Bonds: Get it over with, hike now, El-Erian tells Fed
These were the movements in some of the most widely-followed 10-year sovereign bond yields:
US: 1.69% (-4bp)
UK: 0.87% (-4bp)
Germany: 0.02% (-5bp)
France: 0.32% (-5bp)
Italy: 1.29% (-3bp)
Spain: 1.07% (-3bp)
Portugal: 3.27% (-3bp)
Greece: 8.47% +8bp)
Japan: -0.02% (-1bp)
Sovereign bonds registered a small bounce following sharp losses since the European Central Bank underwhelmed expectations for further easing on 8 September and traders bided their time ahead of the Monetary Policy Committee's meetings the next day.
Acting as a backdrop, Allianz SE's Mohamed El-Erian joined the Fed-hike-now camp, telling Bloomberg the US central bank should simply hike interest rates now and get it over with.
Gilts were no exception, despite better than expected employment data for August in the UK.
Nonetheless, most economists appeared to be of the view that there were still many uncertainties lingering in the air regarding the eventual fallout from Brexit.

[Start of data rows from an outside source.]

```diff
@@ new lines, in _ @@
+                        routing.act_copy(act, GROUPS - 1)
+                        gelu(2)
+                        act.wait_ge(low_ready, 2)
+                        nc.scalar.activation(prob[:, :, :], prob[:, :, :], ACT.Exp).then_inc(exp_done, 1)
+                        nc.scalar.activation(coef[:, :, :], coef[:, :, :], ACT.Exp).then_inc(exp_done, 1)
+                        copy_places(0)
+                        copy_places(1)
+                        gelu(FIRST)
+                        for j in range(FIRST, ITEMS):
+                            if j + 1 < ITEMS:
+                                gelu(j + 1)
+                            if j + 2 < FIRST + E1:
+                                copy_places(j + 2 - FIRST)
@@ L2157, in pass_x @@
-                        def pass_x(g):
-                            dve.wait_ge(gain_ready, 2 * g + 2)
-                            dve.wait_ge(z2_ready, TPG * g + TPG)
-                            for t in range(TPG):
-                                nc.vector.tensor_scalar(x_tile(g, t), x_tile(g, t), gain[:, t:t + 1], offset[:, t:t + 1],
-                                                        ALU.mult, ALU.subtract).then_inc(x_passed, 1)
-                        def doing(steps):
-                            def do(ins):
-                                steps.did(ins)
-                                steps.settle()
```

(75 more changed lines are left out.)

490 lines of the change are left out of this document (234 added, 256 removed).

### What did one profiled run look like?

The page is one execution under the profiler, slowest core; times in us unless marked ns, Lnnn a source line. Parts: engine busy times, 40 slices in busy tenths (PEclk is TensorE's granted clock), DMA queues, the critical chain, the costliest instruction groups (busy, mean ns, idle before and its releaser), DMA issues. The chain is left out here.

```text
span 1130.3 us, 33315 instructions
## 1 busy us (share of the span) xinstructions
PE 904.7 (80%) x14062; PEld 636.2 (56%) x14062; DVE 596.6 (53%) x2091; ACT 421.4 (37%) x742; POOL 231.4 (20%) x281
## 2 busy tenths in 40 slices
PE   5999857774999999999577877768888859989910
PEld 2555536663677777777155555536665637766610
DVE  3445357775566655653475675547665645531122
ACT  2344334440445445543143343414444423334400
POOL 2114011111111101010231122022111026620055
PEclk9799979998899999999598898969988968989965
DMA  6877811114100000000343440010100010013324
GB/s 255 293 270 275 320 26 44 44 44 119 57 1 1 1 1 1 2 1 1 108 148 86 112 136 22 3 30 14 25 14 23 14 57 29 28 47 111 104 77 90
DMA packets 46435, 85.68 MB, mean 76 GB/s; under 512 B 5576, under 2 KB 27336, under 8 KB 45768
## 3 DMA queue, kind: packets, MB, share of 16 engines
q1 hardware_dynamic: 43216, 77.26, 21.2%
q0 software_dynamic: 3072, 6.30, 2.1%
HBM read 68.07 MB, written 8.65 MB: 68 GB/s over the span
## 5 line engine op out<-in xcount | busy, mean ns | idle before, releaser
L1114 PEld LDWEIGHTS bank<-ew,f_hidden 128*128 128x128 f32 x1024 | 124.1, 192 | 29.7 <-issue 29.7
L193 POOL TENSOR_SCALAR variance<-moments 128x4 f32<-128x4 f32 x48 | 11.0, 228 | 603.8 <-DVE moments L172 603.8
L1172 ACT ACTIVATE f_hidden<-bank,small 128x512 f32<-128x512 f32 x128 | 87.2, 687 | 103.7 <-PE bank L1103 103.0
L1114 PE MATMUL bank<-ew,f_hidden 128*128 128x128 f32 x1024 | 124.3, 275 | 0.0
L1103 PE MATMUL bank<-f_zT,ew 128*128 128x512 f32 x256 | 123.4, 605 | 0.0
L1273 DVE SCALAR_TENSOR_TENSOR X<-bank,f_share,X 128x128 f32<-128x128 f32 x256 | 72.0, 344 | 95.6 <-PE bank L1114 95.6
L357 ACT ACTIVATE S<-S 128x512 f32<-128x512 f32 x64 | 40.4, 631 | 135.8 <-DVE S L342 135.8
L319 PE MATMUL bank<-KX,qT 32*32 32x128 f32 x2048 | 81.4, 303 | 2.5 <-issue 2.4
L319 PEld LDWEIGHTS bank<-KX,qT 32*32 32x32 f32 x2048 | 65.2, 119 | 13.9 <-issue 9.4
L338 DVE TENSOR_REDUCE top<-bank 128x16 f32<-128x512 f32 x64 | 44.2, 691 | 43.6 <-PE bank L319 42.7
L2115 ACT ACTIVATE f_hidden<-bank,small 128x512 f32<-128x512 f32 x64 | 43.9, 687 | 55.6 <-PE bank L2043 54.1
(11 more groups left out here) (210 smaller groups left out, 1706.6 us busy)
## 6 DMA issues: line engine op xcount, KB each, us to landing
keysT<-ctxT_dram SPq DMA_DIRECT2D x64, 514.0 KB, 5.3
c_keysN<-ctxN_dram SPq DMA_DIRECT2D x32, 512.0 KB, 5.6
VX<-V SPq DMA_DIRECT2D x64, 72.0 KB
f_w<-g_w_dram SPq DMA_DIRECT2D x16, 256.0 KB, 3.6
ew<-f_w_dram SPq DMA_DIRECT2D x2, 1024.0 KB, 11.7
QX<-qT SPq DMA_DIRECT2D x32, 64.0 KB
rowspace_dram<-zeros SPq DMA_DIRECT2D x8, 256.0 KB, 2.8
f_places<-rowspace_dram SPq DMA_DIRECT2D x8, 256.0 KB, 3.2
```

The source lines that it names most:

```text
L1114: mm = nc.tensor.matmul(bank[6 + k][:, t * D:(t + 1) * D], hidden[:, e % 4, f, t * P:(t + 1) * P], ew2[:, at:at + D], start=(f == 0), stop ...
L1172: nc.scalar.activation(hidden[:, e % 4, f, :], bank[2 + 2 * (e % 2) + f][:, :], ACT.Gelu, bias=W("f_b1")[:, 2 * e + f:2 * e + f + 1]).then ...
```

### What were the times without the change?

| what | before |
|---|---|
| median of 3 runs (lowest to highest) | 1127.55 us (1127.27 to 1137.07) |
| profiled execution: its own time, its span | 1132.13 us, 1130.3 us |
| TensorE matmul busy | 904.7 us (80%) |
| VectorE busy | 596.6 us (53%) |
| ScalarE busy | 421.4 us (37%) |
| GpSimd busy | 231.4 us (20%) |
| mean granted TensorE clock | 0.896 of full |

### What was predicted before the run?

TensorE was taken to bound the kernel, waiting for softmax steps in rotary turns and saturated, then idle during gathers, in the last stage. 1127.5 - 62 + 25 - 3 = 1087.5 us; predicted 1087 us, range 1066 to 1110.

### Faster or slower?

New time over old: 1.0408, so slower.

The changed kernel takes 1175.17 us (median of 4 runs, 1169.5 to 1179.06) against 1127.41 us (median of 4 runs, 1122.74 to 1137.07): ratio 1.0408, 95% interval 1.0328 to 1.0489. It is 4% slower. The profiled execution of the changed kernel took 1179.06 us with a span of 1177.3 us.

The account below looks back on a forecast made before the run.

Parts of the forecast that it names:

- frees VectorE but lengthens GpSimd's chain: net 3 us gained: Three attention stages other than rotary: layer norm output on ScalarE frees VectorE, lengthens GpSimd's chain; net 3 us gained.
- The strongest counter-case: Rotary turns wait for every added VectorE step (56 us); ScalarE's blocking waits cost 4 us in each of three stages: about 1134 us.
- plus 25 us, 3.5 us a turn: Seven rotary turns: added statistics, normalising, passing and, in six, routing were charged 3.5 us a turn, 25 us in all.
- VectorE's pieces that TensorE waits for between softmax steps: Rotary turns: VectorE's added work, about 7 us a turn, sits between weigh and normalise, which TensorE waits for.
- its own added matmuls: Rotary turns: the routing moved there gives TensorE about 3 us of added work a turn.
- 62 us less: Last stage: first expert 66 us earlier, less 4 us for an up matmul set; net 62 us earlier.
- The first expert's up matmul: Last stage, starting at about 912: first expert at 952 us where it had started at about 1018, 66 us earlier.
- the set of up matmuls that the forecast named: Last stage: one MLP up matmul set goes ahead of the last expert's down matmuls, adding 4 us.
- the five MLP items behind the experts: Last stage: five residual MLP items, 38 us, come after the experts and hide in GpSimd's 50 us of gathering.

Some, such as Samuel Tombs, chief UK economist at Pantheon Macroeconomics, believed Wednesday's employment report was weaker than it might appear on the surface.
The three-month average rate of employment did rise by 174,000, but supported by a surge in self-employment, Tombs quipped. A shift towards part-time work was also evident, he said.
"In addition, the tiny 3K rise in the three-month average number of job vacancies between May and August and the deterioration in surveys of employment intentions, point to much slower employment growth ahead," he said.
Meanwhile, euro area industrial production figures for July revealed a drop in output to a cyclical low, Pantheon said in a separate report.
Acting as a backdrop, reports continued to filtre-in buttressing speculation that the Bank of Japan was intent on focusing its bond purchases on the short-end of the curve.
That saw yields on five-year JGBs drop by two basis points to -0.20% while those on 30-year debt gained six basis points to 0.57%.